Mehanna’s computer also revealed that he had downloaded numerous pro-jihad videos, as well as a video of the mutilation of the remains of US personnel in Iraq, the affidavit says. …
Bamford said the FBI has no information about terrorist cells operating in New England.
But he added, “The home grown terrorists, those individuals who have become radicalized by looking at the Internet … are of great concern because those people often fly below the radar.’’
The Christian Science Monitor has pulled together a chronological list of 21 homegrown terror plots that have been intercepted or thwarted by the FBI since the September 11, 2001 terror attacks.
† CIGNA Gives Grieving Family The Finger – Twice: By the time CIGNA did the right thing, it was too late to save the life of 17-year old leukemia patient Nataline Sarkisyan. Prodded by the outrage evoked by a front-page article in The Washington Times and subsequent media coverage, Guardian Life Insurance Co. did not wait that long, and is restoring the health insurance coverage that has kept muscular dystrophy patient Ian Pearl, 37, alive. Pearl’s parents are now pressing the company to restore this coverage to others in NY state who need it but the company has thus far committed only to restoring their son’s coverage plus that of one other unnamed policy holder in the state. Meanwhile, the company’s CEO Dennis Manning plans to meet with the Pearls to assure them that he thinks of customers as human beings, not “dogs” that Guardian needs to “get rid of” to increase its profit margins.
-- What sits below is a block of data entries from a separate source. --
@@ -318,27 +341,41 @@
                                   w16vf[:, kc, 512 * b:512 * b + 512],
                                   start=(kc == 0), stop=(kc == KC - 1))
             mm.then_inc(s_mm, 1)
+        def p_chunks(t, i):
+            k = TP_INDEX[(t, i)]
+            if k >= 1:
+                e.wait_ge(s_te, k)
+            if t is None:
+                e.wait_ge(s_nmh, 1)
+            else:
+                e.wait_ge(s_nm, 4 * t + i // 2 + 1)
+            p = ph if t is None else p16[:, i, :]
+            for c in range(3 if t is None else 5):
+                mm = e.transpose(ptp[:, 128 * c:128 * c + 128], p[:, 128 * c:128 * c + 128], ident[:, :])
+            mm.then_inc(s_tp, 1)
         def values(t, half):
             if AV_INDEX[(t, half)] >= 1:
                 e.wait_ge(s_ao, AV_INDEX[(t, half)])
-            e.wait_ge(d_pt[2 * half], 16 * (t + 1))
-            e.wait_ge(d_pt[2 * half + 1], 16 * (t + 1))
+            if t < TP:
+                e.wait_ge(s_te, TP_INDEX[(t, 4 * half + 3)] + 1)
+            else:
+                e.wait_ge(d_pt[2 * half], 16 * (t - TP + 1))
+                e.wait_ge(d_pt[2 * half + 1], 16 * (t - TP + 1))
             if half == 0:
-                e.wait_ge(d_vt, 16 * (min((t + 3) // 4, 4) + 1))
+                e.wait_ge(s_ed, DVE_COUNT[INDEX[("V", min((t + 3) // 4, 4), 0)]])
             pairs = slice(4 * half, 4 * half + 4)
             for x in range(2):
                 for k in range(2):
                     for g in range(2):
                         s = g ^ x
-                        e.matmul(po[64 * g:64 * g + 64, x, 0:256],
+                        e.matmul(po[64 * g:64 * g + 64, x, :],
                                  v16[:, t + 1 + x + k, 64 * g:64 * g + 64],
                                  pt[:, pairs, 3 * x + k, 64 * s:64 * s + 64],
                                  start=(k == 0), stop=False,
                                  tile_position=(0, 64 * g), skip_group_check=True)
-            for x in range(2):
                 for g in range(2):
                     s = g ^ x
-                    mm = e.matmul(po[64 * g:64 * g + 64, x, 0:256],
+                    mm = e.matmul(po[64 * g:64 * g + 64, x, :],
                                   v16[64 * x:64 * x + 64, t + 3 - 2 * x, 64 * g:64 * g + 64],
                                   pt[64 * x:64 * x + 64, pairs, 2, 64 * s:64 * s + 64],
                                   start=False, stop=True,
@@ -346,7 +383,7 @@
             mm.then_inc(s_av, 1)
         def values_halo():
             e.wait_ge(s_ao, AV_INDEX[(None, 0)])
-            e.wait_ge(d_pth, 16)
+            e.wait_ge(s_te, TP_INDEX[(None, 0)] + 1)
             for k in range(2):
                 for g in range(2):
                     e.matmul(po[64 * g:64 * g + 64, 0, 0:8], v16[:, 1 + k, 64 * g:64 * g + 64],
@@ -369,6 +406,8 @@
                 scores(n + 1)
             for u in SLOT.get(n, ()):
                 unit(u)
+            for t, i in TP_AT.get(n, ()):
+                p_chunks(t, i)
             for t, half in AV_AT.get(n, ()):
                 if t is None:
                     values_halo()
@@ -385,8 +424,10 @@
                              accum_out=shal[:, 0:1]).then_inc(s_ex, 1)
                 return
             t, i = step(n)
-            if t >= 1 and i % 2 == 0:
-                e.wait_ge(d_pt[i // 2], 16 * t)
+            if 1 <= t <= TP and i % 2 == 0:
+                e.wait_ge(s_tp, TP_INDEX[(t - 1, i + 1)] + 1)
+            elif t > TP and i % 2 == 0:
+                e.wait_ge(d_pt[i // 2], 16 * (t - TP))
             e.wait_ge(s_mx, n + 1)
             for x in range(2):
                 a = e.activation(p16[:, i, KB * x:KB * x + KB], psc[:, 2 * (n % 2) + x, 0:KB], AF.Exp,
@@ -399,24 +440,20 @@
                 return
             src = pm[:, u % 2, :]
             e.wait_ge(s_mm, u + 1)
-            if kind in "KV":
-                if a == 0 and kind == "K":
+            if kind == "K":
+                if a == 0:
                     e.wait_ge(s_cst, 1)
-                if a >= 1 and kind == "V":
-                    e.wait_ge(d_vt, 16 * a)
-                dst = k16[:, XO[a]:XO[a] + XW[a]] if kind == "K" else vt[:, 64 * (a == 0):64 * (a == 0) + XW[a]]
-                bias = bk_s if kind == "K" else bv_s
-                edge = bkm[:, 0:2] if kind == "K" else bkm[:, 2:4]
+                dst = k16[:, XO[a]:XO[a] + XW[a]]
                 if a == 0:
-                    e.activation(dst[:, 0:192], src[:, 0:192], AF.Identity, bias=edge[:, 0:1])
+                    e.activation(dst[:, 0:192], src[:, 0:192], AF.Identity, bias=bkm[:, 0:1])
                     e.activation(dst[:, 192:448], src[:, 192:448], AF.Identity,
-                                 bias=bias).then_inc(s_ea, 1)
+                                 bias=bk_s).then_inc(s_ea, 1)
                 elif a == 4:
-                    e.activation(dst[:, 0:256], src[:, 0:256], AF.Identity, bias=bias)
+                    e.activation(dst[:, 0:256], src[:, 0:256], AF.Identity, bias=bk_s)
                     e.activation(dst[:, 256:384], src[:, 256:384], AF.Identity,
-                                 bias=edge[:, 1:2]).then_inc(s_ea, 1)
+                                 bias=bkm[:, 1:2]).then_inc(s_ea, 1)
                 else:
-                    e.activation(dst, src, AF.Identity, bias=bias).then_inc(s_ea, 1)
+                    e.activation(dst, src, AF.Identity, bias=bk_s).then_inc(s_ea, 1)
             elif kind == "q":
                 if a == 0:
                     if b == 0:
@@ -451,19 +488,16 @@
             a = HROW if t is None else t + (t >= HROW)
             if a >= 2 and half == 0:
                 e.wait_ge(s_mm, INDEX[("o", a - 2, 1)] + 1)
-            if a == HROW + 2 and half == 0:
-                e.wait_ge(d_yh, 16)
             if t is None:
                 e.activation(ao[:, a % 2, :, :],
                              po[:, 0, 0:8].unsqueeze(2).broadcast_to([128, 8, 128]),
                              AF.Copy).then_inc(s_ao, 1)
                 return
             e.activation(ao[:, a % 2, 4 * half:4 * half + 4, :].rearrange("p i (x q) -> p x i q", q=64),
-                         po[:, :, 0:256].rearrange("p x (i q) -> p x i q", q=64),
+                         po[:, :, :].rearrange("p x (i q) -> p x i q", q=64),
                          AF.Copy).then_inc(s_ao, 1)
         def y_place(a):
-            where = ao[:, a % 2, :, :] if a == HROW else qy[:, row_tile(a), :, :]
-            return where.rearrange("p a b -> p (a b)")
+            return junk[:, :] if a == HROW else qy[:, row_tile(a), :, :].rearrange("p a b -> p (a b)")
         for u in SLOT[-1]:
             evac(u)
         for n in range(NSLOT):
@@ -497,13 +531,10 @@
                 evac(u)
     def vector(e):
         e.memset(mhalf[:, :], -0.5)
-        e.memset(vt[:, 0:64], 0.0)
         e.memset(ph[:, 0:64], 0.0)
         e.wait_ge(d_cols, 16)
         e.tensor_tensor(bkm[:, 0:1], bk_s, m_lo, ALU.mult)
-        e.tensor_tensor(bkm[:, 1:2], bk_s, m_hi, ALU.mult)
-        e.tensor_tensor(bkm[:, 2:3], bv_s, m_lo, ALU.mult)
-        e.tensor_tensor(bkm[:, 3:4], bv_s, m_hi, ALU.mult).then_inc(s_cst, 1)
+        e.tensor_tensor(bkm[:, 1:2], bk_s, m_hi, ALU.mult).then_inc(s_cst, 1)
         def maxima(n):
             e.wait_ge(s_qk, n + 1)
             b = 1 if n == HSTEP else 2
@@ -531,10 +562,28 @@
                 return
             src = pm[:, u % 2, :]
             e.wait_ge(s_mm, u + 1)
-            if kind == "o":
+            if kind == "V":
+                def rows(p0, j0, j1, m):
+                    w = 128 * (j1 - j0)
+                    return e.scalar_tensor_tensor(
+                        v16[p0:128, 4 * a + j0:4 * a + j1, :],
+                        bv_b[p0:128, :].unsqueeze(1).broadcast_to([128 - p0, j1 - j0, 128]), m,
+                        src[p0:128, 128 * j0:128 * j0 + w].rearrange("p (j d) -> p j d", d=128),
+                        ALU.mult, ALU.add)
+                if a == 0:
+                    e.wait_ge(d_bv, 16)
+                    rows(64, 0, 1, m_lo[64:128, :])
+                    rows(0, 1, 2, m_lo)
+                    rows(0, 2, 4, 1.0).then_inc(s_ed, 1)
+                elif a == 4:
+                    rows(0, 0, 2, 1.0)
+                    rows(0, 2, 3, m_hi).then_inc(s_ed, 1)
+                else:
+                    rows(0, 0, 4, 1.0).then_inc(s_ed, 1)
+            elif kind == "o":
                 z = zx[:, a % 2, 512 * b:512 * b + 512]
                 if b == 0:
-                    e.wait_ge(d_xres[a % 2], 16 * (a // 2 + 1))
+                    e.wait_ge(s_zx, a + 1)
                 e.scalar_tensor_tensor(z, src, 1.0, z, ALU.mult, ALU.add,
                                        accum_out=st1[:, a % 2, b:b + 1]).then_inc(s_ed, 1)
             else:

† The Nobel Peace Prize? Really?: Bjorn Halvard Knappskog, a 19-year-old Norwegian student, has won the Monopoly World Championship, held at Caesars Palace in Las Vegas – and $20,580 in real money for the title, which matches the amount of play money in the bank of a standard Monopoly game, reports The Associated Press. Rumor has it that Knappskog has already been nominated for the 2010 Nobel Prize in economics, and he’s got at least even odds of winning – unless President Barack Hussein Obama also gets nominated, in which case all bets are off.
† Updates To Previous Posts (fifth item, Now Is Not The Time To Talk About Race): More fallout following News Corp. chairman Rupert Murdoch having to endure being lectured on diversity by “leaders from a variety of ethnic communities”? Based on concerns raised by a shareholder about liberal analyst Marc Lamont Hill having a "reputation of defending cop killers and racists" – he has supported the likes of Assata Shakur (AKA JoAnne Chesimard) and Mumia Abu-Jamal (AKA Wesley Cook) – Murdoch kicked him to the curb. Hill, who claims expertise on hip-hop culture but not politics or history, was a frequent guest on "The O'Reilly Factor."
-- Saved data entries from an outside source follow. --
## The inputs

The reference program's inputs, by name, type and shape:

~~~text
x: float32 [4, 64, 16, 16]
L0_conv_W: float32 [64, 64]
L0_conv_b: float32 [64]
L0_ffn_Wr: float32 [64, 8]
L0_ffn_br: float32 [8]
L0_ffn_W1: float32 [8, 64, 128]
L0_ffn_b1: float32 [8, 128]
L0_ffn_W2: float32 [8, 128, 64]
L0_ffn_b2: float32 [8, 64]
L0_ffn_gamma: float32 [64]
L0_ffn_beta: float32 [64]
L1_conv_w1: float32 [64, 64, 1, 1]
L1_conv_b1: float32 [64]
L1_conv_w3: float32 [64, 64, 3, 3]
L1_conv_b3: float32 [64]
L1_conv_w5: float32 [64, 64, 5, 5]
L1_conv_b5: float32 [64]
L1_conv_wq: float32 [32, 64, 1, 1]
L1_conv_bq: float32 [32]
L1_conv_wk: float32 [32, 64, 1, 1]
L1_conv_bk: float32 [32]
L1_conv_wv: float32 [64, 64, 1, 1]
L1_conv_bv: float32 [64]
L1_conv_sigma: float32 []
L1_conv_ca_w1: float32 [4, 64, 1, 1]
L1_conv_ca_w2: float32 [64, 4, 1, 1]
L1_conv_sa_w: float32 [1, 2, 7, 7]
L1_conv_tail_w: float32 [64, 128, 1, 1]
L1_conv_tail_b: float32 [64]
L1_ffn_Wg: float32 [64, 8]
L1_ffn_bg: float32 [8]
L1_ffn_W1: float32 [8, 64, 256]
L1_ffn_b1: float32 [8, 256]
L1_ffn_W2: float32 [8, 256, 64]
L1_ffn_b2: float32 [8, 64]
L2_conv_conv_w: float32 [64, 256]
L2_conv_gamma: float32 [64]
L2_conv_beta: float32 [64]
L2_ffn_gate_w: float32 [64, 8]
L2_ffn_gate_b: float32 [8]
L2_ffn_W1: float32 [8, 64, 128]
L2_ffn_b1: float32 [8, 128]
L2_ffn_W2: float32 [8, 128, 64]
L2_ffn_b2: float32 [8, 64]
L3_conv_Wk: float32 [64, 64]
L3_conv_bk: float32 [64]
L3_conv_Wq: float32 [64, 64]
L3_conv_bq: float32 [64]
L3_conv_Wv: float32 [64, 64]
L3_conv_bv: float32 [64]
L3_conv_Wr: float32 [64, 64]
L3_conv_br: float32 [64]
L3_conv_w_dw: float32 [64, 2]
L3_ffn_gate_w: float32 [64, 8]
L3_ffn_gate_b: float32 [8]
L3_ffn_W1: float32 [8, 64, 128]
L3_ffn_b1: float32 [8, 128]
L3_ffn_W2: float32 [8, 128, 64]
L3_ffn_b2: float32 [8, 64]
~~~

† Updates To Previous Posts (Semper Fi(nk), eighth item): For masquerading as an injured war hero to get free seats at rock concerts and sporting events, Sgt. David W. Budwah, 34 - who pleaded guilty to making false statements, malingering, misconduct and unlawful appropriation, among other offenses - was sentenced to 18 months confinement, reduced in rank to private, dishonorably discharged and fined $25,000, reports The Associated Press.